Прочитав записку, доставленную ему Гурой, Савелий со злостью порвал ее и бросил в урну со словами:
— Н…л нас твой дружок.
— Савелий Григорьевич, что теперь возьмешь с Власа? Он стал бешеным волком-одиночкой. Пускай бегает, кусает всех, пока его кто-то более шустрый, чем он, не прибьет.
— Только зря на него кучу денег потратил! — сердито плюнув в урну, проворчал Савелий.
— Не скажи, — возразил ему Гура. — Мы, устроившие ему побег из такой козырной колонии, показали себя хватами на всю страну. Престиж порой подороже бабок.
— Не успокаивай меня. Все равно мы его проворонили. У меня на него такие планы были! Будем с тобой всем говорить, кто знает Власа, что я его отпустил от себя на все четыре стороны по собственной воле.
Вот так определился Савелий в отношении отступника.
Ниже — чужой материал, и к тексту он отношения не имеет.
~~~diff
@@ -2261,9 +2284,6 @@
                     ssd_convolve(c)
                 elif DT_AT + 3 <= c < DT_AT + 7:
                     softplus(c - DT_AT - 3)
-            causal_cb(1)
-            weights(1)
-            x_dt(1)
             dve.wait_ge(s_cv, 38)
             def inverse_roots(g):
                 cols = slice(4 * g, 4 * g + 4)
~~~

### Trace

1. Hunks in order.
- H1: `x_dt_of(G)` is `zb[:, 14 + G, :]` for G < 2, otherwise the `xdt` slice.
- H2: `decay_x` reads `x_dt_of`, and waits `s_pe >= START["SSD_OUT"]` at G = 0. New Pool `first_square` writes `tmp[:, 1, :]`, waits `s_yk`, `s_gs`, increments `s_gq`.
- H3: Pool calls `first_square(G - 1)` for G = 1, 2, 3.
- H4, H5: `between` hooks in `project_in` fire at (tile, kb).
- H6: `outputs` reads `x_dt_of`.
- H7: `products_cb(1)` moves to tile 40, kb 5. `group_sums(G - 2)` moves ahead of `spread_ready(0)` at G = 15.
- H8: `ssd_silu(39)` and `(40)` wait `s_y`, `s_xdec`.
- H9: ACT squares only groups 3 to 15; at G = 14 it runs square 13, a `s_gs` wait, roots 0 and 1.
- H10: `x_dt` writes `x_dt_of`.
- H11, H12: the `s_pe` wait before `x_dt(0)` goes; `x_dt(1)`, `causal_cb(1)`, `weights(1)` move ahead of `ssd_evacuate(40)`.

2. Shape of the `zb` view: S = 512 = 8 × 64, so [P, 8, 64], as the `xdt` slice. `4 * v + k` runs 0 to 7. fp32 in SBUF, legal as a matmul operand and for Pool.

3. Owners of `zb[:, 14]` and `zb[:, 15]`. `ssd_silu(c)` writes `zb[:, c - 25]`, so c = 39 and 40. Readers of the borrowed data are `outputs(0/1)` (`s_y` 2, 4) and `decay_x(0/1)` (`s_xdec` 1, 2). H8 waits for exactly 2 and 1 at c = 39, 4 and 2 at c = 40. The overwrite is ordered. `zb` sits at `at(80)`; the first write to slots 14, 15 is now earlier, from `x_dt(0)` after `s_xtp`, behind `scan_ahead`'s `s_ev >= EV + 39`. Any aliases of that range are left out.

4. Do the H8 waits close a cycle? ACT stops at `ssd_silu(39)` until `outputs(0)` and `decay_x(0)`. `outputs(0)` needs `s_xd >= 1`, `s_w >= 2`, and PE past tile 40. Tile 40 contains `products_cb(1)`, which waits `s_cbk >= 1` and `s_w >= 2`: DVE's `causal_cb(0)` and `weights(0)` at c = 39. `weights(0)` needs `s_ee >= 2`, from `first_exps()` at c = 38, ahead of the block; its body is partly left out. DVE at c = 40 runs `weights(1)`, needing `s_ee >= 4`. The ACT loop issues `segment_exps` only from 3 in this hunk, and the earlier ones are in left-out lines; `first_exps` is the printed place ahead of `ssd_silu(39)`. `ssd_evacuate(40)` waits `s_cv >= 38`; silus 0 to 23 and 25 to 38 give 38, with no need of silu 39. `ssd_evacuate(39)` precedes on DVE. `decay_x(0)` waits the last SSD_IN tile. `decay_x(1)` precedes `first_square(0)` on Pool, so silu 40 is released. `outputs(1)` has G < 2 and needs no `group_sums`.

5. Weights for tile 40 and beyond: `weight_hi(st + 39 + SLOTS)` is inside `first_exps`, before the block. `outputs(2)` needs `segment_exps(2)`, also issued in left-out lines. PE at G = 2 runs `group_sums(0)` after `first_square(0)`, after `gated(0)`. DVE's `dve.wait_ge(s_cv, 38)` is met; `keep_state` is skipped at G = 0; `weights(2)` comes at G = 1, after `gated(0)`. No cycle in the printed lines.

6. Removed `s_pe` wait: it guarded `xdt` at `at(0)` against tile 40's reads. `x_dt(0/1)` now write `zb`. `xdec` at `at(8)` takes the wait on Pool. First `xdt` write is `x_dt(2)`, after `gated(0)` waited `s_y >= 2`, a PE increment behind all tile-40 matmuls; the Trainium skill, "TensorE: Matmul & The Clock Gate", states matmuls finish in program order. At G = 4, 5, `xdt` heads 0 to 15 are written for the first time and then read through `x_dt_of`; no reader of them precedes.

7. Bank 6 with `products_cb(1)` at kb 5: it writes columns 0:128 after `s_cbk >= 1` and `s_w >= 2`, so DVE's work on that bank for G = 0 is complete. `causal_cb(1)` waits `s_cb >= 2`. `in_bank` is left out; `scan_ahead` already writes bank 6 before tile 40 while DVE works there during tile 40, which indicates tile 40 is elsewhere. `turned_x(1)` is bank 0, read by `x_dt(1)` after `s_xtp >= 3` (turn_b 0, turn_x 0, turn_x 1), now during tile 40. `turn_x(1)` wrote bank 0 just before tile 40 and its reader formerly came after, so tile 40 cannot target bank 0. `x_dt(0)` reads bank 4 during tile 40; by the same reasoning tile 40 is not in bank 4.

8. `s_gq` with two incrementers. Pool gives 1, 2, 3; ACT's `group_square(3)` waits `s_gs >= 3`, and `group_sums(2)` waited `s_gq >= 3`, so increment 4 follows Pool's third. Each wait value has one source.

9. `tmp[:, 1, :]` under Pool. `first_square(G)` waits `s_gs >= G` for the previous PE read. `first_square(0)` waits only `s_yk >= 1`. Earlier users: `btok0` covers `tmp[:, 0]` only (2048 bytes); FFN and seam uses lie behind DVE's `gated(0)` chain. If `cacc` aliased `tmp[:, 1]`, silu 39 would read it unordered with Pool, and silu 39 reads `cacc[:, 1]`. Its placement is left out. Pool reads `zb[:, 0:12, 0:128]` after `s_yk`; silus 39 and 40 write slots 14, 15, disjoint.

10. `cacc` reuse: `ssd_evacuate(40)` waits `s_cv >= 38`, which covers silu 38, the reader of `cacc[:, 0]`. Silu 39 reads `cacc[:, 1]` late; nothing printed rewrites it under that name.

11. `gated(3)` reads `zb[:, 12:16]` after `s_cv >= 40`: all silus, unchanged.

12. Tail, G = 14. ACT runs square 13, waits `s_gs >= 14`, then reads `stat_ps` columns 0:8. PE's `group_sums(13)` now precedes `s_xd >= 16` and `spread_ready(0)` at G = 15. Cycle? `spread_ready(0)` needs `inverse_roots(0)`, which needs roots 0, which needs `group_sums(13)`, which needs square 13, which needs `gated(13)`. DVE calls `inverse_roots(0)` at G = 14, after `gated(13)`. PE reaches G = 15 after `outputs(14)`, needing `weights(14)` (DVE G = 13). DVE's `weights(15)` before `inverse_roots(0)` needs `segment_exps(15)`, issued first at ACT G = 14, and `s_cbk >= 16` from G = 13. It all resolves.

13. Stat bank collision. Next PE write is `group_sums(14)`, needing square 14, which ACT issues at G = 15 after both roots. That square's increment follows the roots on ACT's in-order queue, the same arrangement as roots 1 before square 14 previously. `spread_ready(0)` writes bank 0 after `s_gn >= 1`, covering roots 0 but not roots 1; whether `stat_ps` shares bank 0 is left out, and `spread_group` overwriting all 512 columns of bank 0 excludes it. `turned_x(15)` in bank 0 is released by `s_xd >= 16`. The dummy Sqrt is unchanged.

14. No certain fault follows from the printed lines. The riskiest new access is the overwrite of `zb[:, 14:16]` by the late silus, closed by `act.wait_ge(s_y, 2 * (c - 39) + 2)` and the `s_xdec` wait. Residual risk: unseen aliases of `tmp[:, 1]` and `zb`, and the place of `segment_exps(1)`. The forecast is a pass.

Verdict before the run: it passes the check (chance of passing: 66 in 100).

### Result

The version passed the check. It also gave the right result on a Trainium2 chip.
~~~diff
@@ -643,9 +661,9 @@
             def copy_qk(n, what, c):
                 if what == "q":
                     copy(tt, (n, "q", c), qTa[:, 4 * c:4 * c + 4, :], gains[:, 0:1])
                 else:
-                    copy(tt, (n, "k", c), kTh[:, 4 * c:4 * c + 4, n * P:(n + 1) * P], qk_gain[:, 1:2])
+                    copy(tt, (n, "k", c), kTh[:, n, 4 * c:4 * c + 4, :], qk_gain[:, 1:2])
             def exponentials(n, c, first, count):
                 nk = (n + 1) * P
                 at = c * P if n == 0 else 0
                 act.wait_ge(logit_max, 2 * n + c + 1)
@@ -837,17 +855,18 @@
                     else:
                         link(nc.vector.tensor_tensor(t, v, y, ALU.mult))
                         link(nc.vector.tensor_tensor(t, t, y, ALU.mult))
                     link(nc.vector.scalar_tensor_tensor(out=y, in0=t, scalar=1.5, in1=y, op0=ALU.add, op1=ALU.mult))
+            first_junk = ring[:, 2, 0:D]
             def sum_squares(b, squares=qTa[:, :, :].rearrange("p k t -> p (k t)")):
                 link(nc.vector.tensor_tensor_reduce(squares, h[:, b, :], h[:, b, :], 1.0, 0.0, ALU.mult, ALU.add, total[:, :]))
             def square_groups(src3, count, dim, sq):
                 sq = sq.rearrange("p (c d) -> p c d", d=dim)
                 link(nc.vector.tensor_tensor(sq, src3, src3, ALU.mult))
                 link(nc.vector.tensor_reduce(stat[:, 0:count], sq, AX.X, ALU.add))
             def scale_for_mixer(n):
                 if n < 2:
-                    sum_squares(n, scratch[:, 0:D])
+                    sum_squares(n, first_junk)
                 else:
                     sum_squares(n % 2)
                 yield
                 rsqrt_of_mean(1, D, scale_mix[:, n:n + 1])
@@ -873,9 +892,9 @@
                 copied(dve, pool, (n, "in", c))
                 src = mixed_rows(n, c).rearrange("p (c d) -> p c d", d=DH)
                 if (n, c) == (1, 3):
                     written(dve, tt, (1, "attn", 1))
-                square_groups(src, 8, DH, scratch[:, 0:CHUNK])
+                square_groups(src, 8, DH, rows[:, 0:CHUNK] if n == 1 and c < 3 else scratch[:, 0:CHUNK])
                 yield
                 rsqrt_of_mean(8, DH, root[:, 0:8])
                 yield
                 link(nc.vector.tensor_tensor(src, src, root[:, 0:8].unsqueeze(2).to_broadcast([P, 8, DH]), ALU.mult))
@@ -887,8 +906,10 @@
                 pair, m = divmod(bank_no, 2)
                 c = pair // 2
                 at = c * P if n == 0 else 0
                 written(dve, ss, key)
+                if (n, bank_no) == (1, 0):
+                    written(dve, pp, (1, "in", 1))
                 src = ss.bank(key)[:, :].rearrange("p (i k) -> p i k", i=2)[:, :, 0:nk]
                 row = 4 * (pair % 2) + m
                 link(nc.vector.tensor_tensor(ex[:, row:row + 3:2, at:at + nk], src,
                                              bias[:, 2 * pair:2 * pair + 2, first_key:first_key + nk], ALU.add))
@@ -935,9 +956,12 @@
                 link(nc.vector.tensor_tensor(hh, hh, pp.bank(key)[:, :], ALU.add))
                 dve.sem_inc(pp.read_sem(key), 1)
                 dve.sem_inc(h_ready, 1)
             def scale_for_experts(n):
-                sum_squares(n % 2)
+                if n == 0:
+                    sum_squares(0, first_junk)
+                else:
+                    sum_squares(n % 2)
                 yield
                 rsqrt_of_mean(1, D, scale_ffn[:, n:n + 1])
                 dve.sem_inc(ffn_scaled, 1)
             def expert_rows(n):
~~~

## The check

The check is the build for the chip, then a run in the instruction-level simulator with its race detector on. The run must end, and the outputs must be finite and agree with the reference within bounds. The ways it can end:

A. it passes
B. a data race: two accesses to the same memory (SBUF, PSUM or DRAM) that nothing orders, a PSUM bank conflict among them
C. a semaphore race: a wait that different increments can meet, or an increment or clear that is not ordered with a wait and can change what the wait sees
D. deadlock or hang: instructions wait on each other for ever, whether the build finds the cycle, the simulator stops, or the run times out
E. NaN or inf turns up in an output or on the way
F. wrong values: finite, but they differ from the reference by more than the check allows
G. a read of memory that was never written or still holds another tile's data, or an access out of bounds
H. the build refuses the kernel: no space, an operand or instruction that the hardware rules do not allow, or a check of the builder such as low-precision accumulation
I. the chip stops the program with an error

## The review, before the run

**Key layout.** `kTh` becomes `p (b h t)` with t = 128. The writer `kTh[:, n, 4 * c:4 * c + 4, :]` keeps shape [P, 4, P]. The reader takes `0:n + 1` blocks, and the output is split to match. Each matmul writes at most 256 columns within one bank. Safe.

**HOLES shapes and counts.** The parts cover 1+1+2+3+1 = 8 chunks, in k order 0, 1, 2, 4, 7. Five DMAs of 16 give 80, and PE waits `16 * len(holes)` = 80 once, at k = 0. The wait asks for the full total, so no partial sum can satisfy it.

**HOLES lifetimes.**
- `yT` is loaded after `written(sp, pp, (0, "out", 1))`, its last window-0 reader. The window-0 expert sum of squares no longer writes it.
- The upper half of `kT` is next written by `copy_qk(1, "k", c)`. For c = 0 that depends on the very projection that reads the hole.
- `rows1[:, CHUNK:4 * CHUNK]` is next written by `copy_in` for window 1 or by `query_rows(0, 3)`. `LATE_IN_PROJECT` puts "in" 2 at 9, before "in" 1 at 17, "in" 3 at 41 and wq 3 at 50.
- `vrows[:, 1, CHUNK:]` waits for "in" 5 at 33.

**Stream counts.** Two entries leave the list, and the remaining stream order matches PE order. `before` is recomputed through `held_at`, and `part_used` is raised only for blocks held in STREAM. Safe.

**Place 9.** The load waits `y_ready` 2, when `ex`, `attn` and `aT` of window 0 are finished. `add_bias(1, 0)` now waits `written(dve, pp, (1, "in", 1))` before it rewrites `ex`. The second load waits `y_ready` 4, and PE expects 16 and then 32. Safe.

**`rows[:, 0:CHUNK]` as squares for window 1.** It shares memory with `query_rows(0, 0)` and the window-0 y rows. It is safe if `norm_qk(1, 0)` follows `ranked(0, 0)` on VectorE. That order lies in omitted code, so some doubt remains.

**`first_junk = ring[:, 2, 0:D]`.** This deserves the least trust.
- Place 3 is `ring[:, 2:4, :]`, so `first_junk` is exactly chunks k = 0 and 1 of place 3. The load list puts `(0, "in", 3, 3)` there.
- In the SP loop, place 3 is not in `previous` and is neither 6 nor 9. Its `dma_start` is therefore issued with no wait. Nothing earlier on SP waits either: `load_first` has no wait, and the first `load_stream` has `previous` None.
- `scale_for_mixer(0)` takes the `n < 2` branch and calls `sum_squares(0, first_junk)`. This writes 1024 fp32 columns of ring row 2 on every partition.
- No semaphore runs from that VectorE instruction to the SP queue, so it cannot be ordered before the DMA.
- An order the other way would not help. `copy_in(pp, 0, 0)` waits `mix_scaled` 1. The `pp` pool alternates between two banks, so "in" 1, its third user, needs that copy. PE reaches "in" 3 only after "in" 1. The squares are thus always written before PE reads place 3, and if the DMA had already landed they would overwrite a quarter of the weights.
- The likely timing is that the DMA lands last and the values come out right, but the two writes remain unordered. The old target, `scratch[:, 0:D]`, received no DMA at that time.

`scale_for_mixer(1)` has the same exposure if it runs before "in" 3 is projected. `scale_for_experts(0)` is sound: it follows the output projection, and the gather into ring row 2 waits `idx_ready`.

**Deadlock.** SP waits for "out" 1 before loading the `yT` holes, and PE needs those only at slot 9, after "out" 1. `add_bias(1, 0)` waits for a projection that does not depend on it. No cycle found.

Иначе поступить он не мог. Отступник был необычным, и война с ним могла кончиться для Савелия трагическим исходом. Если Власу в этой войне терять было нечего, кроме своей жизни, то у Савелия были семья, дети, капитал и, из-за одного строптивого быка все это терять в его планы не входило.
Теперь Савелию стало понятно, для чего Влас встречался с матерью: перед побегом из города хотел с ней проститься. Такой хитрый волк, как Влас, никогда не укажет матери свое предстоящее логово. Уверенный в своем выводе, Савелий даже не счел нужным посылать Гуру к Фаине Даниловне, чтобы выпытать у нее место будущего жительства сына.
А вольный охотник Влас, попрощавшись с матерью, взял из своего тайника оставшийся капитал, специальный пистолет с глушителем, новые документы и отправился в бега, теперь уже от Савелия.